Agua mineral al precio de la gasolina

Multinacionales y grupos alimentarios dominan una actividad que mueve en España 850 millones al año

Dos botellas de medio litro de agua mineral de la marca Fuensanta, en la cafetería que da servicio al personal de este periódico, cuestan unos céntimos más que un litro de gasolina sin plomo de 95 octanos en los surtidores de la vecina estación de servicio que abandera Repsol. Hay pocos negocios tan redondos y tan simples como el de envasar agua y venderla para su consumo como una alternativa "saludable" a la de la jarra y el grifo. En España un centenar largo de empresas, lideradas por varias multinacionales, y alrededor de 4.500 personas, entre empleo directo e indirecto, viven de este lucrativo invento que generó en 2007 y en conjunto, según la Asociación Nacional de Empresas de Aguas de Bebida Envasada (Aneabe), una facturación de 850 millones de euros.

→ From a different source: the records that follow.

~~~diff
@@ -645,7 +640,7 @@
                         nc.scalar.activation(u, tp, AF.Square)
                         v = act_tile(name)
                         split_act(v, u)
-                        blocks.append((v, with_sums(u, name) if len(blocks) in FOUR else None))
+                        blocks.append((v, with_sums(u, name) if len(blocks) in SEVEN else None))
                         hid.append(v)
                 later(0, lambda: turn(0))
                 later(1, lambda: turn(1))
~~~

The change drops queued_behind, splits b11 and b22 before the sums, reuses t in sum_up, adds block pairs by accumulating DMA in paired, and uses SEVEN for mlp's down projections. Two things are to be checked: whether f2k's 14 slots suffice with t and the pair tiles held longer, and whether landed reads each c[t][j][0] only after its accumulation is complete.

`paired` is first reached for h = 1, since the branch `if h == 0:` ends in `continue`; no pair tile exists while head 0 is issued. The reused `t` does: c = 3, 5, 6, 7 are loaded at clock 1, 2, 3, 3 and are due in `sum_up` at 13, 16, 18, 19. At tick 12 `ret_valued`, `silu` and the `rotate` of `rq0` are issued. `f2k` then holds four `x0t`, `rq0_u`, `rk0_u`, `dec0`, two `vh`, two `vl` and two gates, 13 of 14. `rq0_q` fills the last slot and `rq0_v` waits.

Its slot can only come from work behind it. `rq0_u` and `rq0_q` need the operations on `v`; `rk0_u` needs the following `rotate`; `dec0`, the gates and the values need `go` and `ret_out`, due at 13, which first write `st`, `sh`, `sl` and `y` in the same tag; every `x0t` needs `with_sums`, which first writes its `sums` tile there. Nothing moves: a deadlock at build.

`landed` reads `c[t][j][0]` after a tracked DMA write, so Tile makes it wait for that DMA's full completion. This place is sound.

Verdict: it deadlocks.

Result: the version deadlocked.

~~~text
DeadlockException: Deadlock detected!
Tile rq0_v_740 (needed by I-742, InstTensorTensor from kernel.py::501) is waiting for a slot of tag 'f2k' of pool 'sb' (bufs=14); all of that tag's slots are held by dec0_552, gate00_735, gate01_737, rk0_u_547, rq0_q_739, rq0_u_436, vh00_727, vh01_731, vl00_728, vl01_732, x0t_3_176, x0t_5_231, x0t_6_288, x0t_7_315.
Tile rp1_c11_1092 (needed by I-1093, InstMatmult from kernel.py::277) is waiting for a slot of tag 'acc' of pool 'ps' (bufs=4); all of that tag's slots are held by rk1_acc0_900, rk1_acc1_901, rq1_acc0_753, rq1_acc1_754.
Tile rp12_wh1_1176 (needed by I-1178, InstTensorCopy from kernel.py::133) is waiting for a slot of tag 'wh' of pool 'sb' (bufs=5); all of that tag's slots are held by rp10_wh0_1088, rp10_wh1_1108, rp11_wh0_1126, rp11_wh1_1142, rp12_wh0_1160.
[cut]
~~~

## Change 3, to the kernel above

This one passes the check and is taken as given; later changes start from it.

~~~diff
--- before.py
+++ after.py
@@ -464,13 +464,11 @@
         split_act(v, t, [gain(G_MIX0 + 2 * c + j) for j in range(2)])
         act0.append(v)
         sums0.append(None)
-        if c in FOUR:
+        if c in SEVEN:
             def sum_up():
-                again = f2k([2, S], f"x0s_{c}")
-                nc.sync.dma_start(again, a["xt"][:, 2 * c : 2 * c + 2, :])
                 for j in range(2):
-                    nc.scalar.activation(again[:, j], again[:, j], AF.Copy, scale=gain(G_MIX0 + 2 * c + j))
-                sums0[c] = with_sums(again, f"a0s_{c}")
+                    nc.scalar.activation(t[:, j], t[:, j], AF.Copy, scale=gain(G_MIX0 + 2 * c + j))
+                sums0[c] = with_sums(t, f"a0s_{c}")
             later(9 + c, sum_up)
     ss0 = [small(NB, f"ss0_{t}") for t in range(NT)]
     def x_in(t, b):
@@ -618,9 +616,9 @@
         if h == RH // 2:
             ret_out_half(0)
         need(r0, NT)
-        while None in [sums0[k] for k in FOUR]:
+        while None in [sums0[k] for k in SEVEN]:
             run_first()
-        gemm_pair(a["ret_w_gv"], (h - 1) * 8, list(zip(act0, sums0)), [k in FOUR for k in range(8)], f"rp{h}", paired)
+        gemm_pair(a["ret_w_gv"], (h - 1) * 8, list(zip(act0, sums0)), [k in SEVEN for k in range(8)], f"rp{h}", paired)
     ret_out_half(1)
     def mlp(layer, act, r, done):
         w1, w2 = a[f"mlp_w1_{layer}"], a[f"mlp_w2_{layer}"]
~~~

El agua en botella cuesta hasta mil veces más que la que sale del grifo
Se dispara la compra de manantiales y regantes venden su agua a envasadoras

Una cifra que equivale, por poner un ejemplo de su magnitud en un país agobiado periódicamente por las sequías, al presupuesto de construcción de cinco desaladoras como la prevista en el Baix Llobregat (Barcelona), la mayor de Europa, capaces de extraer del mar 60 hectómetros cúbicos de agua potable al año. Pero que también es, en términos relativos, una cifra modesta, apenas una gota en el océano del negocio mundial del agua envasada, que mueve cada año decenas de miles de millones de euros. Sólo en EE UU sus ventas en 2007 rondaron los 18.000 millones de euros.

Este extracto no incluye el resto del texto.